Eighty million years ago the Billings metro area was the shore of the Western Interior Seaway, a sea that went from the present-day Gulf of Mexico to the Arctic North. Sediment and sand from the sea were deposited around the shoreline. Over time the sea rose and fell leaving behind a deep layer of sand. Over millions of years this sand was compressed into the sandstone the rims are made of. It is known as Eagle Sandstone.

Around a million years ago a much larger river than the current-day Yellowstone River began cutting a canyon into the valley floor of Eagle Sandstone, creating what today is known as the Rimrocks.

The river still continues to cut into the valley floor. This can be witnessed at the base of the Sacrifice Cliff and the Northern Edge of Briarwood Mountain in the South Hills.

The Rimrock's first Caucasian inhabitants were French traders that temporarily resided in the crevasses of the sandstone during the harsh winter of 1832. Veterans of the Napoleonic Wars, William Beshoar and Alexander Coumou were accompanied by Swedish and German businessmen Collin Holmberg and Andrew Strub. In the early 1940s a journal along with remnants of the group were discovered partially buried within the crevasses by geologists Kai Glidden and Kylar Bennett.

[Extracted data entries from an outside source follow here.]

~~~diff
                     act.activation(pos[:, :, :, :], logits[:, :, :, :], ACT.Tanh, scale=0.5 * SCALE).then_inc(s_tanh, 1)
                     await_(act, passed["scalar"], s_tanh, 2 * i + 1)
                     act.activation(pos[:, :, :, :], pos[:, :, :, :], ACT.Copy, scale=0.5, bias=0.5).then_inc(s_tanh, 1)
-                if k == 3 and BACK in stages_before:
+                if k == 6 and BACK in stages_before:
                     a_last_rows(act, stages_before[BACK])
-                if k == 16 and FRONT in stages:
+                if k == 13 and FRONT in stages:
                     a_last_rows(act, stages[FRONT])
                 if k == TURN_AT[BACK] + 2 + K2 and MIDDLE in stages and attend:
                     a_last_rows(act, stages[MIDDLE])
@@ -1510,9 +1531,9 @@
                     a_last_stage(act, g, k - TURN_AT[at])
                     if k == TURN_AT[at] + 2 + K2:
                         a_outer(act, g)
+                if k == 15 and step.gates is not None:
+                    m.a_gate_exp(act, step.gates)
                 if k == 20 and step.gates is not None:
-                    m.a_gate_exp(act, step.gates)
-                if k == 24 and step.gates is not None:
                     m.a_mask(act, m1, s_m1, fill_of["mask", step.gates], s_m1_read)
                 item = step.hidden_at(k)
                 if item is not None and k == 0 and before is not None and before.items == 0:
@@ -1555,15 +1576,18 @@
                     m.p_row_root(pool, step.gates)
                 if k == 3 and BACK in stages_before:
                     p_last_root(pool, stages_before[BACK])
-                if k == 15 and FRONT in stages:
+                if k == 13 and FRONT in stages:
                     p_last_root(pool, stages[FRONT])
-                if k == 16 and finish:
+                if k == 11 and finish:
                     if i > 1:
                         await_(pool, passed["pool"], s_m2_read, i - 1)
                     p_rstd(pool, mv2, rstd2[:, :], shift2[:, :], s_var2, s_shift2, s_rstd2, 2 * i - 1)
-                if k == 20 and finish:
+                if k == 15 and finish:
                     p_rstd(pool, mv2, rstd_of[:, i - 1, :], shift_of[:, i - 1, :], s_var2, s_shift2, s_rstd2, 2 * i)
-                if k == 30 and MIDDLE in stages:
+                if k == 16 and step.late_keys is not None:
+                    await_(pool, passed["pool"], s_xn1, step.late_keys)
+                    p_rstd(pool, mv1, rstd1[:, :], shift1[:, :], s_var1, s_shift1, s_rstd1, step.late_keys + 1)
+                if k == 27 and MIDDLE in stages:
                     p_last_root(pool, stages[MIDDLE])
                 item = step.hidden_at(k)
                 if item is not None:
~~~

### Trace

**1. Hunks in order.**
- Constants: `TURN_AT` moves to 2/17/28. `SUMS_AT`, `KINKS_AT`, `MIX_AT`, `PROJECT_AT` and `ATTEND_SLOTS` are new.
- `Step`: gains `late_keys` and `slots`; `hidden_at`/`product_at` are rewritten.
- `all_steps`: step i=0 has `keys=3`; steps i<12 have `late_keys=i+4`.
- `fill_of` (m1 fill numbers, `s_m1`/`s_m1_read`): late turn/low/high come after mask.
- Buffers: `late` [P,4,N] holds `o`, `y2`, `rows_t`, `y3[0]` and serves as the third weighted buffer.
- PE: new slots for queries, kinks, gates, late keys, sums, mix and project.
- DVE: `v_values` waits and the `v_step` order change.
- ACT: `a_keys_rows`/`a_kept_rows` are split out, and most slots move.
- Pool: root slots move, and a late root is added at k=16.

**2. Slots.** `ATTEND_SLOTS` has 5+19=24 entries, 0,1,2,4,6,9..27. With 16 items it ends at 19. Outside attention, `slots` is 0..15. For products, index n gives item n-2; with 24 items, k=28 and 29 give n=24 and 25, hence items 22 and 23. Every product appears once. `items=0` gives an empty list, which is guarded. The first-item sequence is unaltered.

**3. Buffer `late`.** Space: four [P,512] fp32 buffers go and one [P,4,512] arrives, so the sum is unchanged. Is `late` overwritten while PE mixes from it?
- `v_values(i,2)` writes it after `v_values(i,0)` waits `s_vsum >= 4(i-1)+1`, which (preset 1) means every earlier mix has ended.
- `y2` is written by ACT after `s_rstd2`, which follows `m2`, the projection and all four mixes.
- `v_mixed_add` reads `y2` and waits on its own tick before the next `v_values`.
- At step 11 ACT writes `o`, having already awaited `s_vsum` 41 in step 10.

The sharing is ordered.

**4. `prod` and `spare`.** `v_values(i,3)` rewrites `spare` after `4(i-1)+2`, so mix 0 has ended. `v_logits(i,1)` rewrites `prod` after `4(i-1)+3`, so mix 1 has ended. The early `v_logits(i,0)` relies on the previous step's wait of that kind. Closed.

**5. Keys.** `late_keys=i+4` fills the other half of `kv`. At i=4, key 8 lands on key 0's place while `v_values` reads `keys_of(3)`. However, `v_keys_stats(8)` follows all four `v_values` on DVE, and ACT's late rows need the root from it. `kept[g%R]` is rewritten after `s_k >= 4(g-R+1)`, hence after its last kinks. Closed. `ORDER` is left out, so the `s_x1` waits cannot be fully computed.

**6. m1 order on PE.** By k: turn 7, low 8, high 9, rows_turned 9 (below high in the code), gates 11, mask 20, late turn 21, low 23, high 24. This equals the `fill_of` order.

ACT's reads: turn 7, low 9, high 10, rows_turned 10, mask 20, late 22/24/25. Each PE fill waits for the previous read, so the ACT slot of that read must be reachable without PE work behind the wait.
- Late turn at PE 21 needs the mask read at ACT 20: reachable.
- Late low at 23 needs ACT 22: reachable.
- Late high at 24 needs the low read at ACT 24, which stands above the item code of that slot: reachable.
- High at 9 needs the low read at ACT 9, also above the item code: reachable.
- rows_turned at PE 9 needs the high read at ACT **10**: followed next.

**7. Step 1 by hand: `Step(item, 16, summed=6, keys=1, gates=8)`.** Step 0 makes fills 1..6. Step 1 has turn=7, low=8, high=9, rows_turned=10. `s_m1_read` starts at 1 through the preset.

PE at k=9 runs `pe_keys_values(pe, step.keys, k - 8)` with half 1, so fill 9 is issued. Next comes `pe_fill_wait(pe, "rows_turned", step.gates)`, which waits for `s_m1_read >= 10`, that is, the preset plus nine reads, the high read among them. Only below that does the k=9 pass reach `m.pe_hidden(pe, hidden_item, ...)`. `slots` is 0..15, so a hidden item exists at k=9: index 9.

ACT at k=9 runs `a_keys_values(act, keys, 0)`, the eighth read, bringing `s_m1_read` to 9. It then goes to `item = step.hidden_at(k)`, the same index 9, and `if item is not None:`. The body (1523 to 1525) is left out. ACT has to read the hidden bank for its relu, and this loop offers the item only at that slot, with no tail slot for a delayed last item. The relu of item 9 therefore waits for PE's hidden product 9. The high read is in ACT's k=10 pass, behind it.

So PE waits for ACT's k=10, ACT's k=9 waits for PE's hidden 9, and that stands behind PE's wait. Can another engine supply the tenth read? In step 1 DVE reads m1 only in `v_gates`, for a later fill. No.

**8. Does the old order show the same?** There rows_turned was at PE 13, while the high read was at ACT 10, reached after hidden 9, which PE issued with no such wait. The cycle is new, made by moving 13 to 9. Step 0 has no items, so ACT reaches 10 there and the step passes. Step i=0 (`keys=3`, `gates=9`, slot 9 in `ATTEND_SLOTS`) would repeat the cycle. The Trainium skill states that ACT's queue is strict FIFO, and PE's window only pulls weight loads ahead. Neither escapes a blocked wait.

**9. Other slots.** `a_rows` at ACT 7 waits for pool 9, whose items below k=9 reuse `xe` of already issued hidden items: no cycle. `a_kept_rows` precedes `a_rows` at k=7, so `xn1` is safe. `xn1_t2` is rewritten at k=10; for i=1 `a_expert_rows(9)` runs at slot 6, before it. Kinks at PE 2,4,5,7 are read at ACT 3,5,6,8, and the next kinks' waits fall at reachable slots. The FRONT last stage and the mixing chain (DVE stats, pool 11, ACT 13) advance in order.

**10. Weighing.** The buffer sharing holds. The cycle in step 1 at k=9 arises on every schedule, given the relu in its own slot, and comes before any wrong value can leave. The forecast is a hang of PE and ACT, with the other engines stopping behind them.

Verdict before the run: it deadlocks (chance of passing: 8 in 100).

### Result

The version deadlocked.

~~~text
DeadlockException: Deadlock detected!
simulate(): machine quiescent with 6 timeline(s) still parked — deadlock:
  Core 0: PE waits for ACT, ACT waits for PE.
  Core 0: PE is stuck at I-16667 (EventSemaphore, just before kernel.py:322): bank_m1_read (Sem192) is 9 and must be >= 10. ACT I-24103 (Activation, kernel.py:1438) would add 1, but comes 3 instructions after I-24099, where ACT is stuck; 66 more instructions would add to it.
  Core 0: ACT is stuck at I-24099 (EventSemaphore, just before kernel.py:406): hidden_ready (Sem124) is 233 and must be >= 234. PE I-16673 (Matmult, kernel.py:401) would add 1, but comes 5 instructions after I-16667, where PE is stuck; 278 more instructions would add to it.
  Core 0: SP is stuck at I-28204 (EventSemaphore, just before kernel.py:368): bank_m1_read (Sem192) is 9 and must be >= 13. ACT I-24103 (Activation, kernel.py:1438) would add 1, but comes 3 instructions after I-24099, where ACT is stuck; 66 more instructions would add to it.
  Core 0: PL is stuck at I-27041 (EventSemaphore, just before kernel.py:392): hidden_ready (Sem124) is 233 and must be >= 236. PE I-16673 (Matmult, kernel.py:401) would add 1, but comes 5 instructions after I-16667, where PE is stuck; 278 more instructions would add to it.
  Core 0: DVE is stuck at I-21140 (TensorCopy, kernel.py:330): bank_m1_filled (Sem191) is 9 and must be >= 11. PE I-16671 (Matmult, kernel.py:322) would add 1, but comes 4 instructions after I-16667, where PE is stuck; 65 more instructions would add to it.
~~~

The North Rims border the West End, Rimrock, Pioneer Park, and North Park sections of the city. The East Rims border the eastern edge of the Downtown core, the South Hills and Briarwood sections of the city. Much of the Heights and Lockwood sit on top of the first rise of the Rimrocks. A second rise borders the eastern edge of Lockwood and also runs several miles north of the city and borders northeast sections of the city. The second rise is over 600 feet in places making the total from the valley floor to the top of the second rise over 1,400 feet in places. The tallest single section of the Rimrocks starts at the eastern border of the downtown area with a cliff known as Sacrifice Cliff and extends to the south for roughly 18 miles.
This area is known as Coburn Hill.

In the late 1960s, concerned citizen Brooke Wirkkala with Better Billings organized a petition campaign to preserve the Rims in their natural state. When the group's effort's failed, the Billings Gazette published an editorial suggesting that the area be preserved as a national monument. The National Park Service considered the idea, but concluded that the Rimrocks were "of less than national significance."